» About this exercise: Write out each line of the entries exactly, starting at the first and finishing with the line that contains "- Ffn order: f0".

» Records shown:

━━━━━━

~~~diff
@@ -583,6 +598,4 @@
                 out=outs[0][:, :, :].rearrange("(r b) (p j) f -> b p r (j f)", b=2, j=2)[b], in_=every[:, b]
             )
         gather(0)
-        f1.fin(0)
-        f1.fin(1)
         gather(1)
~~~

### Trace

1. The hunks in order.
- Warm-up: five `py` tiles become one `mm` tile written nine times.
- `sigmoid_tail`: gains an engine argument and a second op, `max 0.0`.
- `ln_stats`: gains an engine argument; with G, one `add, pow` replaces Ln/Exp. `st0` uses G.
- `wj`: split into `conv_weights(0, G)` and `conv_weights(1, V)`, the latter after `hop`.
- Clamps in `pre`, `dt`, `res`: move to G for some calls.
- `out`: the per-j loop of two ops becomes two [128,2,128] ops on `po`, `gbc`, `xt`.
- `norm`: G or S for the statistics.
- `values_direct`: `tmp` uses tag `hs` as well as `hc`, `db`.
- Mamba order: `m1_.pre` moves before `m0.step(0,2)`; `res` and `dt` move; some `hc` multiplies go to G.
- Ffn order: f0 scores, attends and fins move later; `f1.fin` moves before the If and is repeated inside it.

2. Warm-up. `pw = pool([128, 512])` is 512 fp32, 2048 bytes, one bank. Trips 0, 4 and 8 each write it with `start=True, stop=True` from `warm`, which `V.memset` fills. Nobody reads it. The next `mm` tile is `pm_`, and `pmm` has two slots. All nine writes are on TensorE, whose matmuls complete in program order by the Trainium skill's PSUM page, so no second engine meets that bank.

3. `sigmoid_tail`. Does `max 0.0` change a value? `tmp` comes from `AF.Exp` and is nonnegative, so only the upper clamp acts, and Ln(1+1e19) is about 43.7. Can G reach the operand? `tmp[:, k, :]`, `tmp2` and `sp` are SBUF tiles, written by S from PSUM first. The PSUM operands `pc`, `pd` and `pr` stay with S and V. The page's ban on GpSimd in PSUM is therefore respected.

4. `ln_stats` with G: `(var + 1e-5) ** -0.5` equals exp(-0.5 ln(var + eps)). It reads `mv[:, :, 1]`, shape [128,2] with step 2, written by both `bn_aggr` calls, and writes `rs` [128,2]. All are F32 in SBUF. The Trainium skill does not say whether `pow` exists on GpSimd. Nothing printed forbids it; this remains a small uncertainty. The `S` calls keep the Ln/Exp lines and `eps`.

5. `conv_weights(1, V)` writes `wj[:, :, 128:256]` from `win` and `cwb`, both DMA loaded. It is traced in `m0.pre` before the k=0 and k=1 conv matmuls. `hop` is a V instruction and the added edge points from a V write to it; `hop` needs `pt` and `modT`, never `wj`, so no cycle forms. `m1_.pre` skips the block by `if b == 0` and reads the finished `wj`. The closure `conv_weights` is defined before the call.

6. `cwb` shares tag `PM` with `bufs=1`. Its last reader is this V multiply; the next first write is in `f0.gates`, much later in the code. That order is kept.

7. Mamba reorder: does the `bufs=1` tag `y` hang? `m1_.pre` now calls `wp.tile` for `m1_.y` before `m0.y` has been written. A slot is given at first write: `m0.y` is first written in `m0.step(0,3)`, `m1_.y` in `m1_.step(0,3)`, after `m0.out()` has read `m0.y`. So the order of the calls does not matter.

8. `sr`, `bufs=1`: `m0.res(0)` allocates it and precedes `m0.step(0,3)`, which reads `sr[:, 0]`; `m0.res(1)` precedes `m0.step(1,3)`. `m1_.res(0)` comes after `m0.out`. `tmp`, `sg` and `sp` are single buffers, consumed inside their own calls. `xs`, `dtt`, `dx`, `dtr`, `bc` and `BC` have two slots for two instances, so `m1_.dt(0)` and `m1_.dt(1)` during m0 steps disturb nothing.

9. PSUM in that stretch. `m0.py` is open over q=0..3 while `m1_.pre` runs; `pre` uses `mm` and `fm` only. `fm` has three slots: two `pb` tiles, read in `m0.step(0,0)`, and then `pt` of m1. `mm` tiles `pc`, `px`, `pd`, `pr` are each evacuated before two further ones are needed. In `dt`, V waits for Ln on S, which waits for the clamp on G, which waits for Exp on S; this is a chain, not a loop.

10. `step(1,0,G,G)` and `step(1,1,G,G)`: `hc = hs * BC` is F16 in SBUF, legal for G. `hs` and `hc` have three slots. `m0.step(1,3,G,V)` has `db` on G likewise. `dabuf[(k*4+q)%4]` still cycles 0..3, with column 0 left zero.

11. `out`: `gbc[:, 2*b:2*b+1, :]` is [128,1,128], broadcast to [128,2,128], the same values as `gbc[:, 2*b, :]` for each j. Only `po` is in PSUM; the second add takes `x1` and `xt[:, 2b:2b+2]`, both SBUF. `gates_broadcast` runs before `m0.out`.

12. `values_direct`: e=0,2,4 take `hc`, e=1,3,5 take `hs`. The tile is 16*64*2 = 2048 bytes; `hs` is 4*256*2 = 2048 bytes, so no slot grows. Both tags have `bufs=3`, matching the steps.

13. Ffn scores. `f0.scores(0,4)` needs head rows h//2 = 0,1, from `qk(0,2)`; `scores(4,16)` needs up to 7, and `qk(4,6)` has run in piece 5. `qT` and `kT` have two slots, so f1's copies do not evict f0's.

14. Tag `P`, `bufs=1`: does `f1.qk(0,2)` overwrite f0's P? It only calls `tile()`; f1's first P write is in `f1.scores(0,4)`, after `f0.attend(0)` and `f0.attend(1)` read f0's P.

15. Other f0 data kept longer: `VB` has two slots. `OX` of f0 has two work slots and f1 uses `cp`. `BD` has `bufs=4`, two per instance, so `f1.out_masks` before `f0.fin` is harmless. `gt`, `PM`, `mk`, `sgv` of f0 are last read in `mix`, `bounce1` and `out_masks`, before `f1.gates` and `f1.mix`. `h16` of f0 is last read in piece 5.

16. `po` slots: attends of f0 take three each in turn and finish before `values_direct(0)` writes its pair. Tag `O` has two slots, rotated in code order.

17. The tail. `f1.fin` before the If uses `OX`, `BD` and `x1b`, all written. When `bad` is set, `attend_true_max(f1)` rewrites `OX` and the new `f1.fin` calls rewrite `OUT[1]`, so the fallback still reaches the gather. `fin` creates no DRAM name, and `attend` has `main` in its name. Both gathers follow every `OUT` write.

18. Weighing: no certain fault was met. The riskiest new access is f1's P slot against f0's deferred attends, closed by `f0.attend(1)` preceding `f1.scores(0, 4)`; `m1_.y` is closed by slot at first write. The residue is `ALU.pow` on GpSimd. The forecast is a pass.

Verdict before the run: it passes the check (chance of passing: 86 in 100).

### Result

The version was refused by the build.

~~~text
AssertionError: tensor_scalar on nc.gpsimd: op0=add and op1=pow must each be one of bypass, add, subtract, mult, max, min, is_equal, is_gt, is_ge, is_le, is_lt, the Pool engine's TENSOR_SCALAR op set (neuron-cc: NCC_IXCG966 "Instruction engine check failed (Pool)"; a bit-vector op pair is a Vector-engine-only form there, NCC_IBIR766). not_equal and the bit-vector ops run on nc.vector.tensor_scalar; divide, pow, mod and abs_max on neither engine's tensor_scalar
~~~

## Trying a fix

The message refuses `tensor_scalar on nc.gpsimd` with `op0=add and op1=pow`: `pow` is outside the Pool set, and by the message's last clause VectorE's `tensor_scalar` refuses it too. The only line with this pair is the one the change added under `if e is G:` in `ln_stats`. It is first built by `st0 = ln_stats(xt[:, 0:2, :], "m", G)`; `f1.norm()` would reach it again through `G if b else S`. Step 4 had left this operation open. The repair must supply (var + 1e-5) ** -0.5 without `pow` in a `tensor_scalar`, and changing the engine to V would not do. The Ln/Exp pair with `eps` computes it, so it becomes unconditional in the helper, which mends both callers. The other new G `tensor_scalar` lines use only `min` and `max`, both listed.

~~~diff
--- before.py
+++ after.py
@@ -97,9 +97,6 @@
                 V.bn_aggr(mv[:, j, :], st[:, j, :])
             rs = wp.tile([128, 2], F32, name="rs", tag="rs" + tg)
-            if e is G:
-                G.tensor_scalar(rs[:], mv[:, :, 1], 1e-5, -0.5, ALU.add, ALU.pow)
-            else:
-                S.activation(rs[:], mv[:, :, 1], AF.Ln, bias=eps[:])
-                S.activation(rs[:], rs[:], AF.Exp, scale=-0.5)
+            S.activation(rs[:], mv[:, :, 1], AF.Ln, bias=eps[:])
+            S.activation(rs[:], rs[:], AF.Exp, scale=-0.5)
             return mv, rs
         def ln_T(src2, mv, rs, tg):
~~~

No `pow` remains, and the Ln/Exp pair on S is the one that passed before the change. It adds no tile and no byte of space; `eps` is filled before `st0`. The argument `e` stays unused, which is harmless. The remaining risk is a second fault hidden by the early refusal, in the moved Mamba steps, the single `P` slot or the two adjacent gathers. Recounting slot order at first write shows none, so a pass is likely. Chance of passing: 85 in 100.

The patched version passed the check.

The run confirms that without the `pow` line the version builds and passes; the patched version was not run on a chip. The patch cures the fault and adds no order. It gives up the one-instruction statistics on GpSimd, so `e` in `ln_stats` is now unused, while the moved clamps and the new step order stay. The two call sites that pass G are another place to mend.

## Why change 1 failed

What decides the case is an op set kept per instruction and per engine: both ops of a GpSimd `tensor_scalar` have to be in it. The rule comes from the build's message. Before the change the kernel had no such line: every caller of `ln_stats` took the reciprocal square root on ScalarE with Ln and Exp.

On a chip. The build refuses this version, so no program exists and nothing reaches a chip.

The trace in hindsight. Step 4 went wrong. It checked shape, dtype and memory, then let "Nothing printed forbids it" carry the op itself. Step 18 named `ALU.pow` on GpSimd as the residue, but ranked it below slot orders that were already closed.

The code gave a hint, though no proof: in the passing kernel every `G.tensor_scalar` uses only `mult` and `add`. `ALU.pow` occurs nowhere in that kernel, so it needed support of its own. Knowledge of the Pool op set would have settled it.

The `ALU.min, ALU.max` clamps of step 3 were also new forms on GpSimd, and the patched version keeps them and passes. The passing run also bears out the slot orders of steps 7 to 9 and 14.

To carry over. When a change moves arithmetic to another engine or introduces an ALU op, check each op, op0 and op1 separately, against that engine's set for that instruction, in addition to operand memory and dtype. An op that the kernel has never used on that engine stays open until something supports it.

━━━━━━

» Solution below:
~~~diff
@@ -583,6 +598,4 @@
                 out=outs[0][:, :, :].rearrange("(r b) (p j) f -> b p r (j f)", b=2, j=2)[b], in_=every[:, b]
             )
         gather(0)
-        f1.fin(0)
-        f1.fin(1)
         gather(1)
~~~

### Trace

1. The hunks in order.
- Warm-up: five `py` tiles become one `mm` tile written nine times.
- `sigmoid_tail`: gains an engine argument and a second op, `max 0.0`.
- `ln_stats`: gains an engine argument; with G, one `add, pow` replaces Ln/Exp. `st0` uses G.
- `wj`: split into `conv_weights(0, G)` and `conv_weights(1, V)`, the latter after `hop`.
- Clamps in `pre`, `dt`, `res`: move to G for some calls.
- `out`: the per-j loop of two ops becomes two [128,2,128] ops on `po`, `gbc`, `xt`.
- `norm`: G or S for the statistics.
- `values_direct`: `tmp` uses tag `hs` as well as `hc`, `db`.
- Mamba order: `m1_.pre` moves before `m0.step(0,2)`; `res` and `dt` move; some `hc` multiplies go to G.
- Ffn order: f0 scores, attends and fins move later; `f1.fin` moves before the If and is repeated inside it.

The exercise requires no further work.